UCLA Film & Television Archive's Research and Study Center (ARSC) is pleased to announce the recipient of the ARSC Student Research Award for the 2010-2011 academic year.  This award is made possible by a grant from the Myra Reinhard Family Foundation.

"Behind the Great Man: Female Screenwriters and Collaborative Authorship in Early Hollywood"

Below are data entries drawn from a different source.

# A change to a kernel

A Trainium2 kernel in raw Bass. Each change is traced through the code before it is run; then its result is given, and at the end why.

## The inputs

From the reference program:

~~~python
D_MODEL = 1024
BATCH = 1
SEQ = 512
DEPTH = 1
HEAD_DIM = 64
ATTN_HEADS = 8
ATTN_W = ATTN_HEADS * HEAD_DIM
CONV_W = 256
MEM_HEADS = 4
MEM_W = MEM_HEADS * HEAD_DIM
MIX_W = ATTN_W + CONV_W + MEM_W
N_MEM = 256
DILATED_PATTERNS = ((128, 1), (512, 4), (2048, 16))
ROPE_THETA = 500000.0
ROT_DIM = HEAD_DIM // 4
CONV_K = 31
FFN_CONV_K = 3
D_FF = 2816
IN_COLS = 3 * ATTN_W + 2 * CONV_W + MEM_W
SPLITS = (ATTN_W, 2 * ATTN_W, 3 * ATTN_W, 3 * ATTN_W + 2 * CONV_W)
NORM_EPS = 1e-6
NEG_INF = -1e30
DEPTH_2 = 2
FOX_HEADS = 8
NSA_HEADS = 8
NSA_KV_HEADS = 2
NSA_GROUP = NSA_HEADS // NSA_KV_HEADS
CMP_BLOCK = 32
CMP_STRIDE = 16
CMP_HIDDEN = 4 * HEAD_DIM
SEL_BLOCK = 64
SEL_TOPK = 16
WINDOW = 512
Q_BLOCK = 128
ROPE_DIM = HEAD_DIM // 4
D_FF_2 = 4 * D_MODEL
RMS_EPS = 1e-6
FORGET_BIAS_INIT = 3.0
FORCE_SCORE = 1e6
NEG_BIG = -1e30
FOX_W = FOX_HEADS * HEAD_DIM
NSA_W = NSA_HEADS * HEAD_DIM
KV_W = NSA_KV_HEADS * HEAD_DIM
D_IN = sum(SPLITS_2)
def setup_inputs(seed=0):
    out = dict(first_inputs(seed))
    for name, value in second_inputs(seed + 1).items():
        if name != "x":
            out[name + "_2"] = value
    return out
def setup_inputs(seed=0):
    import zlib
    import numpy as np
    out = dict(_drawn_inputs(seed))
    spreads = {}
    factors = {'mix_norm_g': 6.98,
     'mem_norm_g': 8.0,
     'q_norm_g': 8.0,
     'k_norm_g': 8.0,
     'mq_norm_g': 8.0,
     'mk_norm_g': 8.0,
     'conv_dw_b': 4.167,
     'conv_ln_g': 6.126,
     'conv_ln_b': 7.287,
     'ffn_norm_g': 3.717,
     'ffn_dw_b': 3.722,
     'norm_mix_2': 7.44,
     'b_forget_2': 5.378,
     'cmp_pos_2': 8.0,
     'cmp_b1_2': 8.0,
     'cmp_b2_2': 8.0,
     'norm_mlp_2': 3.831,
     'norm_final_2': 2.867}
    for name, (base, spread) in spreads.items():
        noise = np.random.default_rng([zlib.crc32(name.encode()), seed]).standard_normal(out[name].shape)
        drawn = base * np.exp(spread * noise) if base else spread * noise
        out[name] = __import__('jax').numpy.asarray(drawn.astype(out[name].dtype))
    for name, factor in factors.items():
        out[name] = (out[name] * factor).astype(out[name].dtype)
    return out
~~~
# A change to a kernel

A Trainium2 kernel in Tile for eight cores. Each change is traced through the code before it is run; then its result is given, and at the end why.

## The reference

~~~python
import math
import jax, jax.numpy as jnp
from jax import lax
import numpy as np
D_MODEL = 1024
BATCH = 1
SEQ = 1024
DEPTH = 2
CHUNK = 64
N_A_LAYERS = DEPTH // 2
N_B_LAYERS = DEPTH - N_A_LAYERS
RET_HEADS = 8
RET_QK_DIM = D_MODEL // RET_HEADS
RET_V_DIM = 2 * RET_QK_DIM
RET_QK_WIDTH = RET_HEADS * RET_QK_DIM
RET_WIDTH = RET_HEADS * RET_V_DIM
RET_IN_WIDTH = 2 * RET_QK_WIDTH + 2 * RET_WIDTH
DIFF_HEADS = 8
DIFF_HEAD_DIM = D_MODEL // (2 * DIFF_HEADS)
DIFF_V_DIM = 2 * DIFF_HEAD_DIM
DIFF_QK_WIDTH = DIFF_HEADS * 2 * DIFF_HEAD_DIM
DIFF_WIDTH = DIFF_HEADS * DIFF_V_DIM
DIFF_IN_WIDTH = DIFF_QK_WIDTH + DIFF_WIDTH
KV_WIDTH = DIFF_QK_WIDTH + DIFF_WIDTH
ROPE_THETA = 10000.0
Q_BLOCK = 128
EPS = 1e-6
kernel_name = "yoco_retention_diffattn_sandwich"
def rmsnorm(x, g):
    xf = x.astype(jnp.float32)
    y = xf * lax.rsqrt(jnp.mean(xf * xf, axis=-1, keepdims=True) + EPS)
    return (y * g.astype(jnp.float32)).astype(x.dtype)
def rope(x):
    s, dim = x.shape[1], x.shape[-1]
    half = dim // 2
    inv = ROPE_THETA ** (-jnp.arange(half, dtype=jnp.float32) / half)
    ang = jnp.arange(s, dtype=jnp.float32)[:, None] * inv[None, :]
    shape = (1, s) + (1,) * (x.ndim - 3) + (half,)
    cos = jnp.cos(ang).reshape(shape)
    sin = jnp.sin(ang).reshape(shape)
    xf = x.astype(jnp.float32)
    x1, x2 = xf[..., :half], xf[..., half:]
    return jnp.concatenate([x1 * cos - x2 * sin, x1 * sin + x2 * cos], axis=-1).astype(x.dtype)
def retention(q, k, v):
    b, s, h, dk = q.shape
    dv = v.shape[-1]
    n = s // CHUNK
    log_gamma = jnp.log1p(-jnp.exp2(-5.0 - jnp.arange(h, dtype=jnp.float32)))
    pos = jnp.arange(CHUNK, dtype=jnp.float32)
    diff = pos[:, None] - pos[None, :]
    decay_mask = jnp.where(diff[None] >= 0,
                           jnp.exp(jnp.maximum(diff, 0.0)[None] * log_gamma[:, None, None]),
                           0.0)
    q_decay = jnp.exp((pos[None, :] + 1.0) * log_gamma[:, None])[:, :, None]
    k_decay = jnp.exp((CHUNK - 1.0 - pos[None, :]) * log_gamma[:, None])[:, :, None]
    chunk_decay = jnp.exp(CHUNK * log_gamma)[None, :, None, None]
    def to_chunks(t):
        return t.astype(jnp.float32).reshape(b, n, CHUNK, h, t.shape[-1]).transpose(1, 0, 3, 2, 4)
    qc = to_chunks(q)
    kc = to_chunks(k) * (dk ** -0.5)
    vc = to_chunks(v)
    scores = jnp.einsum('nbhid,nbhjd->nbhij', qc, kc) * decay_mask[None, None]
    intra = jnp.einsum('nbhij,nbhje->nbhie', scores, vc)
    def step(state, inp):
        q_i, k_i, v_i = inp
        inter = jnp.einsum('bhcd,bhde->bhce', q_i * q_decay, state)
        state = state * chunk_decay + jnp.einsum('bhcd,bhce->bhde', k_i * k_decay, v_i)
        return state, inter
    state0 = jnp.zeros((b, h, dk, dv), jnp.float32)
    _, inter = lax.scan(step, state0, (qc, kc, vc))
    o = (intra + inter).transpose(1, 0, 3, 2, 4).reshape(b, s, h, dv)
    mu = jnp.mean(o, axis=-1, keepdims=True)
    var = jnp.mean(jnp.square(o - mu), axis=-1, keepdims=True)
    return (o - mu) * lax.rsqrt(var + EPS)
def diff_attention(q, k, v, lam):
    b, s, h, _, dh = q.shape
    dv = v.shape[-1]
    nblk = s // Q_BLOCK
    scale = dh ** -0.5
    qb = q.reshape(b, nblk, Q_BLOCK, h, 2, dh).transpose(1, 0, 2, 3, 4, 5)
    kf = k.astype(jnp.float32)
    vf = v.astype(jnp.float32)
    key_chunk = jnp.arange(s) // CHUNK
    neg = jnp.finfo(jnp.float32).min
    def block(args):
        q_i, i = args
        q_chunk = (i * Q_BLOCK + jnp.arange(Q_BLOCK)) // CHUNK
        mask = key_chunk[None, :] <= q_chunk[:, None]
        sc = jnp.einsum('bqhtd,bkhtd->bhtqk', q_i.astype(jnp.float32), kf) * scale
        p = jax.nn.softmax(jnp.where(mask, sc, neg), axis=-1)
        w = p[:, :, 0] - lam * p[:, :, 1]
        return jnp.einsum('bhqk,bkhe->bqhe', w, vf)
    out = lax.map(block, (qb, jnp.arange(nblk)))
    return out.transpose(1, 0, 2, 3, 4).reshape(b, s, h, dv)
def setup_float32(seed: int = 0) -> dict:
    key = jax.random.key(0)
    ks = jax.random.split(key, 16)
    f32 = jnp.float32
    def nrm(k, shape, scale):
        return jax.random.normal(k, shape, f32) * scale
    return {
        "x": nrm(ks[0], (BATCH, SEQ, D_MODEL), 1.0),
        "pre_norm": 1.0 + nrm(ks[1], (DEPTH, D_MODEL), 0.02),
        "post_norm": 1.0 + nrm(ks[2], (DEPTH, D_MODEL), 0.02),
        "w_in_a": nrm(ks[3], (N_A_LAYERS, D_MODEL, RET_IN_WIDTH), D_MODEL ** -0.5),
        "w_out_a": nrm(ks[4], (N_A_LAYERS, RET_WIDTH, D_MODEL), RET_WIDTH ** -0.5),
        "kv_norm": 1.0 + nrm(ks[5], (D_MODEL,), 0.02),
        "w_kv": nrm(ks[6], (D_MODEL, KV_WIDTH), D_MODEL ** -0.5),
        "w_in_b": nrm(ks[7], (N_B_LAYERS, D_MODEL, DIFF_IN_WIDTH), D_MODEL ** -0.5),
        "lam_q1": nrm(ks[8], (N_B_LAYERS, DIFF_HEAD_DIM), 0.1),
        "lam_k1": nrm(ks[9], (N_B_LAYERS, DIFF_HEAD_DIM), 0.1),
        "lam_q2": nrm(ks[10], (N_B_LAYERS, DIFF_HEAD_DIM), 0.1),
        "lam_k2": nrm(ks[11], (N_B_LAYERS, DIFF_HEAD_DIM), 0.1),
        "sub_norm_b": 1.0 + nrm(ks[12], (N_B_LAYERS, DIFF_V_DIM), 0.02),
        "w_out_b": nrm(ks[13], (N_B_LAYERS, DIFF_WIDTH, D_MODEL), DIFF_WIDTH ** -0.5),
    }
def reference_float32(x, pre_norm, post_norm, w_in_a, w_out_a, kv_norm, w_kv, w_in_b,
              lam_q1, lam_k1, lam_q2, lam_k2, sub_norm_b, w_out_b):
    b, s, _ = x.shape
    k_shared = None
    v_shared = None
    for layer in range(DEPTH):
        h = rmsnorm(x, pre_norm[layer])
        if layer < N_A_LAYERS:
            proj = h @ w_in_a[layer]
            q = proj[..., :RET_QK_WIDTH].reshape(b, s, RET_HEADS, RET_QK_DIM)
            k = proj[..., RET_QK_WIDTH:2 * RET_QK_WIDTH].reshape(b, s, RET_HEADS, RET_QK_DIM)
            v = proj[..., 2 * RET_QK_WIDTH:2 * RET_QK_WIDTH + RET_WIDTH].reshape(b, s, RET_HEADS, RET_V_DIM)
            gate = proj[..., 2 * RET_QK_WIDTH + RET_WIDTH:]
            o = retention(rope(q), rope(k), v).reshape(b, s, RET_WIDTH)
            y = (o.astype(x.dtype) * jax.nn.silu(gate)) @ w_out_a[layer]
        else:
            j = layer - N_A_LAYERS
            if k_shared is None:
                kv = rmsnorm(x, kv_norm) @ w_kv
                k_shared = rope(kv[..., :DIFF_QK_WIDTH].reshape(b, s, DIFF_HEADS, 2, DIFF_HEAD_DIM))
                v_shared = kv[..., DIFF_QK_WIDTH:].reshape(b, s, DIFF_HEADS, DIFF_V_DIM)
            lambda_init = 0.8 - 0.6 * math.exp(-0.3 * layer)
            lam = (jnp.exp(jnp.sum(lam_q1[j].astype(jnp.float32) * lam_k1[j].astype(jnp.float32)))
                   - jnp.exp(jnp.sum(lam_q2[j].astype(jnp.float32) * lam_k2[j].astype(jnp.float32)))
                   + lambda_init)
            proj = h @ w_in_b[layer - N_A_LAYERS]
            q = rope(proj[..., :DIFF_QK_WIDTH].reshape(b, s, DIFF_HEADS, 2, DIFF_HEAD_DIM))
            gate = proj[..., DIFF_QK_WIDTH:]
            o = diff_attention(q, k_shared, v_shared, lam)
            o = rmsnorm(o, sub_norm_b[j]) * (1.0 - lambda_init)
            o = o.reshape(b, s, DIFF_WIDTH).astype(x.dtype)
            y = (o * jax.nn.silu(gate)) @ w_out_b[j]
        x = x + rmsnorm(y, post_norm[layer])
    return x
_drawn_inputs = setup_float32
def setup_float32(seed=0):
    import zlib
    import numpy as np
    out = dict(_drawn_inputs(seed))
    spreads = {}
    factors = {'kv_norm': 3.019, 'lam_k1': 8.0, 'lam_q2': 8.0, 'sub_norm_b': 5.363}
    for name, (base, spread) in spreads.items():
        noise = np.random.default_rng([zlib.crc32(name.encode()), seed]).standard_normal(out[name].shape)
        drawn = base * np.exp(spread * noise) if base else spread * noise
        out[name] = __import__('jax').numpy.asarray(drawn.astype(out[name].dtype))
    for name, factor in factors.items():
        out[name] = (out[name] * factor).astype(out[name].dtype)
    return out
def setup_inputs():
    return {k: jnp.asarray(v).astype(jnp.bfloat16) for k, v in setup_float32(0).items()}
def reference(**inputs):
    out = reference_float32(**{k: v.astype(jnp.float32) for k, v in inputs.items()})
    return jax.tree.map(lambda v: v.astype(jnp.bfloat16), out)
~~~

By Philip Leers.  View a PDF of the essay.


Abstract

This essay approaches the notion of authorship in early Hollywood cinema through studies of four female screenwriters: Frances Marion,June Mathis, Jeanie MacPherson, and Zoë Akins. During the silent era, female screenwriters outnumbered their male counterparts ten to one, and many of them achieved a considerable measure of influence within the industry and celebrity without. The contributions of these women have largely been written out of history, the victims of a combination of gender bias and the privileging of directors and stars as the loci of meaning-making in their films. This essay argues for a more expansive understanding of authorship which accounts for the collaboration between writers, directors, stars, and others, and each case study addresses a different problematic: Frances Marion’s writing for Mary Pickford raises the issue of authorship not just of film texts, but of star-as-text. The framing of June Mathis’ discovery of and scripts for Rudolph Valentino as a mother-son relationship evidences the film industry’s anxiety over the success of “othered” filmmakers.  Histories of Jeanne Macpherson’s partnership with Cecil B. DeMille reveal the extent of historians’ investment in the figure of the solitary male director. Zoë Akins scripts for Dorothy Arzner present an argument against the reinscription of auteur theory around a female director. Drawing from films, scripts, and other primary and secondary accounts of the filmmaking process, this essay highlights the creative input of a vital community of female screenwriter-collaborators in early Hollywood, and interrogates the various social and historical forces that have conspired to obscure their contributions to film history.


About the Author

Philip Leers is a 2nd year M.A. student in the Moving Image Archive Studies program at UCLA. He received his B.A. in Cinema and Media Studies from the University of Chicago, and holds an MA in Cinema Studies from the University of Toronto.  Upon completing his studies at UCLA, he will be serving as research associate in the time-based media collection at the Carnegie Museum of Art in Pittsburgh.